==== GIVEN DATA
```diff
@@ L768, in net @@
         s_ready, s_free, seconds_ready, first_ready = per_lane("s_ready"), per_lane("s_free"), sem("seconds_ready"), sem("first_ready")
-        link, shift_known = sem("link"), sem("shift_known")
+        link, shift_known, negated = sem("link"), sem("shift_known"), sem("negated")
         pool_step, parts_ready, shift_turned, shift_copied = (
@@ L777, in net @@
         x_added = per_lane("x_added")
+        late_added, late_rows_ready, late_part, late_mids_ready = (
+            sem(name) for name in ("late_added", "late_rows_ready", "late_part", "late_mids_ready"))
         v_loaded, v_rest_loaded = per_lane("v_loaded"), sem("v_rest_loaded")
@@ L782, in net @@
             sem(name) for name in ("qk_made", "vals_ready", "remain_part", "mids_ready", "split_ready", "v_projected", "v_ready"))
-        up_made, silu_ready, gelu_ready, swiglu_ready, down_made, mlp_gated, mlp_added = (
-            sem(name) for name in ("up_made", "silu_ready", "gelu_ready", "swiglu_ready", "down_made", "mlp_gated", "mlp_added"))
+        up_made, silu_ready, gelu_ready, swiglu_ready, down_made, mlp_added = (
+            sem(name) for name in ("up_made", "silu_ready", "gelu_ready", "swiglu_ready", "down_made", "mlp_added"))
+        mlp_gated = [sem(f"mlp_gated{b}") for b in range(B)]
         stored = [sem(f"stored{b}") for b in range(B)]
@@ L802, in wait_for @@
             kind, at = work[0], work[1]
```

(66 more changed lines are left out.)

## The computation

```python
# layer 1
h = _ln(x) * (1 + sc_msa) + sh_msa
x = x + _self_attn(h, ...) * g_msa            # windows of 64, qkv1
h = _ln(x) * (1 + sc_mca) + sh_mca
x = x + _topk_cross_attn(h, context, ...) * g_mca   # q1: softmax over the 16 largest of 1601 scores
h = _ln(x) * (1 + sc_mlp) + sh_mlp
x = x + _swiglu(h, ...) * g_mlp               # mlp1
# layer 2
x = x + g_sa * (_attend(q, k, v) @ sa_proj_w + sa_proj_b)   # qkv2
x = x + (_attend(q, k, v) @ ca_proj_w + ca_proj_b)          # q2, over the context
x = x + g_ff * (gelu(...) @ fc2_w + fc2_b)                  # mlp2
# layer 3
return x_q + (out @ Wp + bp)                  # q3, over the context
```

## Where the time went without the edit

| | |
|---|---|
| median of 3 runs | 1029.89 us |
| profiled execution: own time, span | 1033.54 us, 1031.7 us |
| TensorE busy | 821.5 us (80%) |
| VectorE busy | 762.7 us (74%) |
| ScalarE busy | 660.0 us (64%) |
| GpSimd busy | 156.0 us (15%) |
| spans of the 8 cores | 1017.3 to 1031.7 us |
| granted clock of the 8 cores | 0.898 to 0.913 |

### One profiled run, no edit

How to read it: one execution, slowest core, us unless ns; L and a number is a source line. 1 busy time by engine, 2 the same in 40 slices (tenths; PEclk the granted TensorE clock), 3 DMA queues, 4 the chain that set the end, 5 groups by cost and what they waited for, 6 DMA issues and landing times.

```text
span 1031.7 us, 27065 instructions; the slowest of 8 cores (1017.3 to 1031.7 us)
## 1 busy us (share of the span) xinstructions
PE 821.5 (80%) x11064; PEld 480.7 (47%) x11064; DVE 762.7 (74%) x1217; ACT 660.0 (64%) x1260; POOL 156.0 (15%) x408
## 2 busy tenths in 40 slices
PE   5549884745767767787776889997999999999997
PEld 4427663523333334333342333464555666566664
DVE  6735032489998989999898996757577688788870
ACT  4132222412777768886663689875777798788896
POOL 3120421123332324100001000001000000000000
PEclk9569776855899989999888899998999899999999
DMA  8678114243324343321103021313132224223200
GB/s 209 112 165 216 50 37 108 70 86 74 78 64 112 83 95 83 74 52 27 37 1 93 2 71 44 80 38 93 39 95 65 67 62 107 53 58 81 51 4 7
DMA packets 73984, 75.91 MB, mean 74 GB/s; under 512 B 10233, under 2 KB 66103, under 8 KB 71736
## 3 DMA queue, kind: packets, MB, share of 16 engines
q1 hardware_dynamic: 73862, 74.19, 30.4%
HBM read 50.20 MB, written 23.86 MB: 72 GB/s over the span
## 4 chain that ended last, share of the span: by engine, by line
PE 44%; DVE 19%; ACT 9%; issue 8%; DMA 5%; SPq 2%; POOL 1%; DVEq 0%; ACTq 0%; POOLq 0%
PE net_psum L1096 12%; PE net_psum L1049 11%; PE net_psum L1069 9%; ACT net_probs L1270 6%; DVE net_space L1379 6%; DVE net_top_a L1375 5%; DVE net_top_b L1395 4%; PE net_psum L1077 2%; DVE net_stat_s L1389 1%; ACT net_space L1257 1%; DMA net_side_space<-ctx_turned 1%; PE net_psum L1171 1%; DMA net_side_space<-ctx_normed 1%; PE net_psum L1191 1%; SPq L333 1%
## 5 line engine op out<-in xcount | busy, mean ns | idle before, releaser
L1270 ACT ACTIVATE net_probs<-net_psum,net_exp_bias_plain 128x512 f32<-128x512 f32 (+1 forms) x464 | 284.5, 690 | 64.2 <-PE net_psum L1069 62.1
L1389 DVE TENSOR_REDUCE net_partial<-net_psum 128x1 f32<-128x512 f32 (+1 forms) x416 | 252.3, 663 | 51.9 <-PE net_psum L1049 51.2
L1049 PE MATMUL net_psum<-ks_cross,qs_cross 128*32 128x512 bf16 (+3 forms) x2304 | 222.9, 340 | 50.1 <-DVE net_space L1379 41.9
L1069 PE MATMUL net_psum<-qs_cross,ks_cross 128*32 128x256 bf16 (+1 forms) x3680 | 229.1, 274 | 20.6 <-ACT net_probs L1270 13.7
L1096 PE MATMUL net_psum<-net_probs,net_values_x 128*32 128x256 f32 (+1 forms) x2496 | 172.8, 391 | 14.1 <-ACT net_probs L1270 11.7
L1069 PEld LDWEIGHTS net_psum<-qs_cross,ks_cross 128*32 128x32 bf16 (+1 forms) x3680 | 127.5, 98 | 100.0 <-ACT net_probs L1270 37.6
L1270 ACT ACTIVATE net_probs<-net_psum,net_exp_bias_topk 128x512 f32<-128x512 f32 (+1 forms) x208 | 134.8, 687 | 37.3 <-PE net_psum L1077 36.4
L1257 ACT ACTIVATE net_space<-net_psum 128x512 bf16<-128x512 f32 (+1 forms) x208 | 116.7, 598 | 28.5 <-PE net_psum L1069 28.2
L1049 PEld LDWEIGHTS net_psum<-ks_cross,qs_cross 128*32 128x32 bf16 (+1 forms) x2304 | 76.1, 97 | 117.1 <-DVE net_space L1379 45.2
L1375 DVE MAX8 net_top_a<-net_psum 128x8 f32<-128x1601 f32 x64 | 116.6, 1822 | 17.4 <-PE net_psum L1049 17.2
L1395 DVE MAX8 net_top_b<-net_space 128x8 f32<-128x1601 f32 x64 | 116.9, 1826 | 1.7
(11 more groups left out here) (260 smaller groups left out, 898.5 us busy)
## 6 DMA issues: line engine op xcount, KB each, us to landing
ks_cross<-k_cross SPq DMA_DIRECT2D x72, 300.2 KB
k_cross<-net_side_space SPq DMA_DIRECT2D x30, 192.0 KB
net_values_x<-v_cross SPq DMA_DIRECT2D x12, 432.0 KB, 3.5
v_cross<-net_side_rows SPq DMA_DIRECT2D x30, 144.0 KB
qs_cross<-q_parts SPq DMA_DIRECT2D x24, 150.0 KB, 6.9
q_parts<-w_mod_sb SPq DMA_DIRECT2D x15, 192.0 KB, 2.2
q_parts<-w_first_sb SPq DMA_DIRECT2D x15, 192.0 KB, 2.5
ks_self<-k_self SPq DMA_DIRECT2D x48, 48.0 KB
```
========
WORK TASK
If a line in the entries includes the word "profiled", copy that line out.

ANSWER TO THIS TASK
| profiled execution: own time, span | 1033.54 us, 1031.7 us |
### One profiled run, no edit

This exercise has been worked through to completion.